В первой половине тридцати годов, занятия мои шли очень холодно и однообразно — я почти каждый день играл; но роли мои были самые неблагодарные: кроме приторных любовников, изображал я холодных резонеров, придворных и тому подобные личности — без лиц. А между тем, представляя светских молодых людей, я обязан был ежедневно заботиться об изяществе своего костюма, быть в чистом белье, в чистых перчатках, лаковых сапогах, и вообще должен был быть приличен, чтоб не возбудить смеха своим неряшливым туалетом, или какой-нибудь неловкостью; но при том скудном жалованье, которое я тогда получал, мудрено мне было франтить на сцене; дирекция же особенных денег на городские костюмы мне не назначала.

Семейство мое в это время умножилось: у мои и было тогда уже четверо детей: сын от первого брака; две дочери и сын от второго. Здесь мне пришел на память грустный эпизод из моей домашней жизни.

В 1838 году, в мае месяце, захворали наши дети корью; два сына и меньшая дочь (Вера) лежали уже в постели несколько дней, а старшая дочь (Надя), 3-х лет, была еще на ногах. Доктор не советовал нам отделять ее от других больных детей, так как эта болезнь — дело обычное в детском возрасте. Накануне еще эта малютка играла беспечно со своими игрушками, бегала, резвилась; но на другой день и она слегла. Бедная моя жена сбилась с ног, не отходила от детей, не раздевалась по целым неделям.
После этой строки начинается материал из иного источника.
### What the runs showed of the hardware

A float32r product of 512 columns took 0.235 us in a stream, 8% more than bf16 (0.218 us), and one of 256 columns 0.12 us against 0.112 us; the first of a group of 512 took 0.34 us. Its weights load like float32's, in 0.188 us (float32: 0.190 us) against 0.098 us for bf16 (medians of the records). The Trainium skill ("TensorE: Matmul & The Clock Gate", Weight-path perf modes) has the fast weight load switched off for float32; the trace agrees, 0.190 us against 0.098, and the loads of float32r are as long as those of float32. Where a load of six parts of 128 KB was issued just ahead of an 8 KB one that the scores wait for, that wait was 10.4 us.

Между тем, болезнь старшего сына моего от первого брака была опасна в высшей степени. Этот первенец мой был самый любимый внук моей матери, которая, разумеется, навещала его в это время ежедневно. Жена моя, видя ее отчаяние и мою грусть, сказала мне однажды в слезах:

— Друг мой, я вижу, что наши дети все одинаково опасны; но если нам суждено лишиться которого-нибудь из них, пусть падет этот жестокий жребий на одного из моих детей, лишь бы твой Николай остался жив.
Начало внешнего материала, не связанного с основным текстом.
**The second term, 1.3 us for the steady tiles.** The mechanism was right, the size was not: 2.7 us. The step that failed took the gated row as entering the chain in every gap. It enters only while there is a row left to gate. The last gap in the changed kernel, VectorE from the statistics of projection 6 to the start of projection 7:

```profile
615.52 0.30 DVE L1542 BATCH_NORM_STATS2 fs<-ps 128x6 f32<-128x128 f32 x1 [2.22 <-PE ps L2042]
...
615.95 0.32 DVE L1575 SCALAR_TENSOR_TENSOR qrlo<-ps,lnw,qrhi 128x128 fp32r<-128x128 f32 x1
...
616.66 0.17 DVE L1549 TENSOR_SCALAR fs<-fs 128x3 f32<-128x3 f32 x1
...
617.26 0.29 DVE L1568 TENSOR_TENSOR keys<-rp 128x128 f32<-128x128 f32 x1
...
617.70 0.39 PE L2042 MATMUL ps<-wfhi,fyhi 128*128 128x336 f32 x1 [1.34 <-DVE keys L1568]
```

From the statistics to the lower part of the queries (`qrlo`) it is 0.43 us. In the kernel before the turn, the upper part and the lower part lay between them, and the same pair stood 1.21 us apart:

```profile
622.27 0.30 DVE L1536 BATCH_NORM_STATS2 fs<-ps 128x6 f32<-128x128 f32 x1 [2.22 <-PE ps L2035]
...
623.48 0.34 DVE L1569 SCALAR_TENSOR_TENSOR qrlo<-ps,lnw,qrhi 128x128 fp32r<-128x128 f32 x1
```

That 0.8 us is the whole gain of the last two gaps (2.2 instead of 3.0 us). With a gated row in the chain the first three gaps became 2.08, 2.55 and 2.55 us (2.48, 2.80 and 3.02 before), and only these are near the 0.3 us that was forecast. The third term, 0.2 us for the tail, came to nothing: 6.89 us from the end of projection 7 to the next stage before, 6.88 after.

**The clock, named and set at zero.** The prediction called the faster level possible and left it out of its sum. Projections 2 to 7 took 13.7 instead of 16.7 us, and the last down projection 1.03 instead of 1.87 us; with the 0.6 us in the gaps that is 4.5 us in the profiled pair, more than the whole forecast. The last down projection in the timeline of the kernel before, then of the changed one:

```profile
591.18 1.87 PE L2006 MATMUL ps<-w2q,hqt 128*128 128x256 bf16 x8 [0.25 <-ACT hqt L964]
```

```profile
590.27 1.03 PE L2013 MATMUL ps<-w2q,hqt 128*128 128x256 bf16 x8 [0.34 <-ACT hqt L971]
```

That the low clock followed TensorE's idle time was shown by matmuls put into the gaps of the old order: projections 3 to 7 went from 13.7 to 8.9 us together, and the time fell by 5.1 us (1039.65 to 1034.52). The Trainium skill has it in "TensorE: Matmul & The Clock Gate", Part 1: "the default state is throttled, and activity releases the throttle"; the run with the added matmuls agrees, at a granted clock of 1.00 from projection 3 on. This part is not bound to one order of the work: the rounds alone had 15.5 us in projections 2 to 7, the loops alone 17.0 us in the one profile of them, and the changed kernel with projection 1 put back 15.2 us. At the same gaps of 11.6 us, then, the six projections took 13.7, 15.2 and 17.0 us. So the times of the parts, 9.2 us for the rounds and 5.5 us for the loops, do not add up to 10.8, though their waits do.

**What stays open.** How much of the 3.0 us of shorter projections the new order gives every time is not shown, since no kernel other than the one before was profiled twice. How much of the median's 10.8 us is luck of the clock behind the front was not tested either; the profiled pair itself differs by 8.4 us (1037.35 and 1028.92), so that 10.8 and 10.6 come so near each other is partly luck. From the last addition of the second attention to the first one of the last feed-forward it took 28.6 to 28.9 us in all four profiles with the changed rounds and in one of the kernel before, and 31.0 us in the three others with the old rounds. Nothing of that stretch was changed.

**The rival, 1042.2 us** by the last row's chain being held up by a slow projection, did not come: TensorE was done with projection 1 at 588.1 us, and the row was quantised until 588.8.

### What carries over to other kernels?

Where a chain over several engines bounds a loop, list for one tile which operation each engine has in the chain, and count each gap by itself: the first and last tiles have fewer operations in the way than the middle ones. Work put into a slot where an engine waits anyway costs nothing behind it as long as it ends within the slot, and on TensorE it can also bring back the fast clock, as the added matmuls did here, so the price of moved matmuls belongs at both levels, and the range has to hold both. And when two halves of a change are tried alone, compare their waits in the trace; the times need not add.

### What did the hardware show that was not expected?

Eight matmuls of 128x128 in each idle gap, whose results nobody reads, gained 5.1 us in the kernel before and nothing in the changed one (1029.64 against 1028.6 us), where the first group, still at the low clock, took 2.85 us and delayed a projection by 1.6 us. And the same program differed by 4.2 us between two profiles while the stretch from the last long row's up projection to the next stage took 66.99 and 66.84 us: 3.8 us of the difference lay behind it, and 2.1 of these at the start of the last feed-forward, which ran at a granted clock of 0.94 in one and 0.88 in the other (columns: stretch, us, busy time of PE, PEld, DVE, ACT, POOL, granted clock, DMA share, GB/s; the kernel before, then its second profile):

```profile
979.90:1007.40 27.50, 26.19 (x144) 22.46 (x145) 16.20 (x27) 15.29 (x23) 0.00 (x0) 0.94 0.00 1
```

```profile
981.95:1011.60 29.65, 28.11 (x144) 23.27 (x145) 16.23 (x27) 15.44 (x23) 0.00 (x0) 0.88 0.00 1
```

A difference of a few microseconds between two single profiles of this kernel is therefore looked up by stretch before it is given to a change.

И что же? Точно ангел смерти подслушал ее благородный вызов. Через несколько дней бедняжка Надя умерла, а все прочие дети начали выздоравливать. В тот грустный вечер я должен был играть в новой пьесе доброго моего товарища-однокашника (актера Шемаева); роль моя была довольно значительная; отказ мой поставил бы его в большое затруднение — надо бы было переменить спектакль, — и потому отказаться мне было невозможно.

Уезжая в театр, я поцеловал, перекрестил мою бедную дочку, у которой началась уже предсмертная агония, и поехал «комедь ломать». Почтеннейшая публика! Не судите иногда слишком строго нашего брата-актера, если он, подчас, не так удачно вас потешает: ведь он тоже муж, отец, семьянин; уделите же частичку вашего снисхождения на долю и человека.
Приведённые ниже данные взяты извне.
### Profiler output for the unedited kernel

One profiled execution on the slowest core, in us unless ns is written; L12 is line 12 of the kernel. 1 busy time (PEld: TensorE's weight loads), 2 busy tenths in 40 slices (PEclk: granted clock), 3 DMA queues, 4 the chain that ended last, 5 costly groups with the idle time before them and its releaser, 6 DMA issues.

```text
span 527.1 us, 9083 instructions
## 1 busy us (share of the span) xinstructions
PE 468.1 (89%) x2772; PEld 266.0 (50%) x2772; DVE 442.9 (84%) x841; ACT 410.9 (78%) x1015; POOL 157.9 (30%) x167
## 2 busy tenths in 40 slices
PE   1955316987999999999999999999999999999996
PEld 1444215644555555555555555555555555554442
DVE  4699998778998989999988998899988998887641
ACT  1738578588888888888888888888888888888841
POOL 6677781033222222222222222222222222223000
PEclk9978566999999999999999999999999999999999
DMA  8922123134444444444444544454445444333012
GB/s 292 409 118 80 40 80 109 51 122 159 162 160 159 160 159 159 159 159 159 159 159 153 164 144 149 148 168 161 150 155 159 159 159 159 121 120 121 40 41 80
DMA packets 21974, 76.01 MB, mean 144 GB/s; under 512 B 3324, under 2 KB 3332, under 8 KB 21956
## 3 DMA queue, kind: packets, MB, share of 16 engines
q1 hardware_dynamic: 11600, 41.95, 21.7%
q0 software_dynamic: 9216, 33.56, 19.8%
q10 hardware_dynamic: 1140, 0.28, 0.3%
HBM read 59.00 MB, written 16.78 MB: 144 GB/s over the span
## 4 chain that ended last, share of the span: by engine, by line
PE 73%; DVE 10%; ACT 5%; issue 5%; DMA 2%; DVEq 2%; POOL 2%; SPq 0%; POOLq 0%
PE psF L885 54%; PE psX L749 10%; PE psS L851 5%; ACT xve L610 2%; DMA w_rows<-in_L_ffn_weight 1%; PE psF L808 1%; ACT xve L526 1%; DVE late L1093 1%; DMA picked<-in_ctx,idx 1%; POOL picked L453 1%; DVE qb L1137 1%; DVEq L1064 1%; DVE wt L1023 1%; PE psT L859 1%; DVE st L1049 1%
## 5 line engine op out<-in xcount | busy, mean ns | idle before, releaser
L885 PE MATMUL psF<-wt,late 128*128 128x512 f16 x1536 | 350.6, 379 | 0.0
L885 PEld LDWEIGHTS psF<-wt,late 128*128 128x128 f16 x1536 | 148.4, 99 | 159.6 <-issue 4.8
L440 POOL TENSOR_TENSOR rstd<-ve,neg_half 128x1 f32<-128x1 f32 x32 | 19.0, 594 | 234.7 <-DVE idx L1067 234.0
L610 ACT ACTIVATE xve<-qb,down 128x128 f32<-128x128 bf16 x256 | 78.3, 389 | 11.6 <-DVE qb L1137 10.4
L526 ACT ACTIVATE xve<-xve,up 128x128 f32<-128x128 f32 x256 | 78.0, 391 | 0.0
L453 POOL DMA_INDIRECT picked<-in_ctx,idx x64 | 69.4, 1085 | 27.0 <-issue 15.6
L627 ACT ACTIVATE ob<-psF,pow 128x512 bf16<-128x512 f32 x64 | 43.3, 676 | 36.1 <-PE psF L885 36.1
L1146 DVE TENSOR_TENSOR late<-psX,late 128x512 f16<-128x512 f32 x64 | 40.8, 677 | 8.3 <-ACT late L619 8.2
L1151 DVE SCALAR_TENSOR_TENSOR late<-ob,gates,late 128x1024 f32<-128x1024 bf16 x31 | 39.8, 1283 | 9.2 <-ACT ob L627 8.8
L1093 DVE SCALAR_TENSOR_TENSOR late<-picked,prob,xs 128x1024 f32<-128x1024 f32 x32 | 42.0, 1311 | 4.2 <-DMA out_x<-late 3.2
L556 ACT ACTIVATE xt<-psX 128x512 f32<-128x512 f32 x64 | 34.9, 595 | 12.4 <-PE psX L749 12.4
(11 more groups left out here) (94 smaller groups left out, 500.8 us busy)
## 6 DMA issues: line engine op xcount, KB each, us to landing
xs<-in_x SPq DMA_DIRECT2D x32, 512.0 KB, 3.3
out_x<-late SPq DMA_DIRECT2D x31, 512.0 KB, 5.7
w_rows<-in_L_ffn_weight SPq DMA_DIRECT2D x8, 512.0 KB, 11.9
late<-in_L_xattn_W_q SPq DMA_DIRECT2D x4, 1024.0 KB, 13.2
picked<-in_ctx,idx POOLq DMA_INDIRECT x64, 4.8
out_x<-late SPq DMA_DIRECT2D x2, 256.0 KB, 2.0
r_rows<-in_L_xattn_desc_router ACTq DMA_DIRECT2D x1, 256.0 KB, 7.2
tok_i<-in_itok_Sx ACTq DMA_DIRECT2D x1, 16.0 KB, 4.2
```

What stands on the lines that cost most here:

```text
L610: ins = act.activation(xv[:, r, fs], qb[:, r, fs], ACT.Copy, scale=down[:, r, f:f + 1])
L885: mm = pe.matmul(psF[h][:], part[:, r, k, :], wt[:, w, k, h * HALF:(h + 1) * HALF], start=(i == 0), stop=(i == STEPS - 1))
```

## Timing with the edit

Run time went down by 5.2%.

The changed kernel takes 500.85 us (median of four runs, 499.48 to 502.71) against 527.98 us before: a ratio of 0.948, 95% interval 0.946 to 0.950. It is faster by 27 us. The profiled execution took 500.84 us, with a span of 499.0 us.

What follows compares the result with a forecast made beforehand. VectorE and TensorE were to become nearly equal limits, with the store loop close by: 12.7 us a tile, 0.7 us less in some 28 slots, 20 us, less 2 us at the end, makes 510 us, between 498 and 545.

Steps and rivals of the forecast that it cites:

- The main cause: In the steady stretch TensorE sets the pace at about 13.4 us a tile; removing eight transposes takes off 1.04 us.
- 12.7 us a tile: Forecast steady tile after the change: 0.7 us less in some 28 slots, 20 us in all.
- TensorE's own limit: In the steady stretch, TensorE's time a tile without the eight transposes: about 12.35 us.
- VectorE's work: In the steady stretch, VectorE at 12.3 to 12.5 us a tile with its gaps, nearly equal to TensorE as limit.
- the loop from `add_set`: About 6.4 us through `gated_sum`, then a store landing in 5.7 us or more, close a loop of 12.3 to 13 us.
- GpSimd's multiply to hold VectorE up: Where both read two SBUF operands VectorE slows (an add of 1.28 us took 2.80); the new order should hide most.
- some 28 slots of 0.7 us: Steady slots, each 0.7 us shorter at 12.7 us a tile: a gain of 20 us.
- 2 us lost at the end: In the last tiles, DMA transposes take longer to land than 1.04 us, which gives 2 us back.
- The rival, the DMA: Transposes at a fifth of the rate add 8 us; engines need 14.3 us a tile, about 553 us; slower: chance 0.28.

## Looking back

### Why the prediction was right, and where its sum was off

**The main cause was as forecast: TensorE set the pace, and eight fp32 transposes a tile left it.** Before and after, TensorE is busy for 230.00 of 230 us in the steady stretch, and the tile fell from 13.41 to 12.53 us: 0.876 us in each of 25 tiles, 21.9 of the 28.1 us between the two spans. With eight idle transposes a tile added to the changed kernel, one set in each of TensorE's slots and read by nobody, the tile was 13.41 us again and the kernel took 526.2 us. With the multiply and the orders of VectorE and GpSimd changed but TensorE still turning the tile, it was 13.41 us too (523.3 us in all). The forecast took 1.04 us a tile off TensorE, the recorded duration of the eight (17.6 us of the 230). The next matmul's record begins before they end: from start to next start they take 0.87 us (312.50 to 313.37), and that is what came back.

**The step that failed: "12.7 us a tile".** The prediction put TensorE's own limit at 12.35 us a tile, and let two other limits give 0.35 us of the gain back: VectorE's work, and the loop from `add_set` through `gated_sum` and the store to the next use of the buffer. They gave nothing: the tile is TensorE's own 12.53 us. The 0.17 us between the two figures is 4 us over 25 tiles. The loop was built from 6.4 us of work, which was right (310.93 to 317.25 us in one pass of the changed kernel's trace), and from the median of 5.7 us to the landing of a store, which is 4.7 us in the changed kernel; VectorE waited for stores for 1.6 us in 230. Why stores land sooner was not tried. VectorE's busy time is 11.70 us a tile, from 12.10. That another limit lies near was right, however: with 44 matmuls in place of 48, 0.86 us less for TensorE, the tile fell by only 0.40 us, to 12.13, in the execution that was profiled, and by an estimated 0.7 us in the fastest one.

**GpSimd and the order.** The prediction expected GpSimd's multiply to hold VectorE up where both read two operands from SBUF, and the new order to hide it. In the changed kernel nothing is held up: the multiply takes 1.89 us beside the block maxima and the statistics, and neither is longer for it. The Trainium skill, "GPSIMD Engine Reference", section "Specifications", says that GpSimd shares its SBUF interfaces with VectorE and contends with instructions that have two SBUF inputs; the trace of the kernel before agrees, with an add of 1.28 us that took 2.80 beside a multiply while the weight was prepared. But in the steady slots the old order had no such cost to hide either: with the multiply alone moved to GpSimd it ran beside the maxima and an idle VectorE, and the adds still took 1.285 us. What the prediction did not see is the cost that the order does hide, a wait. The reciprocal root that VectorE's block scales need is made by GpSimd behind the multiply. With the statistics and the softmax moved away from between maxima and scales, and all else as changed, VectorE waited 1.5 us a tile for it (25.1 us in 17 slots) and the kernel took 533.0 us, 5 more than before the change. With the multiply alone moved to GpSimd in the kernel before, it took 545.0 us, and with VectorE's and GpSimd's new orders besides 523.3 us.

Как я играл в тот вечер — не помню; удивляюсь теперь только, как я мог помнить тогда свою роль. Возвратясь из театра, я нашел умирающее дитя мое еще дышащим; но через час мы с женою приняли ее последний вздох. На утро, когда ребенка обмыли и положили на стол, бедная жена моя, с рыданием, обливала слезами холодный труп милой дочери. Я плакал вместе с нею, но чтоб несколько успокоить, сказал ей:

— Друг мой, не ропщи на Провидение и покорись воле божией. Может быть, это, точно, жертва искупления. Ты помнишь свои благородные и страшные слова; ты сама вызвалась принести эту жертву для моего первенца. Может быть, судьба подслушала тебя и послала тебе испытание.

Она пожала мою руку и сказала мне:

— Да, да, я их помню; я не ропщу, я постараюсь быть тверже, постараюсь удержать свои слезы, — но ведь это первая моя потеря! — и рыдания заглушили ее слова.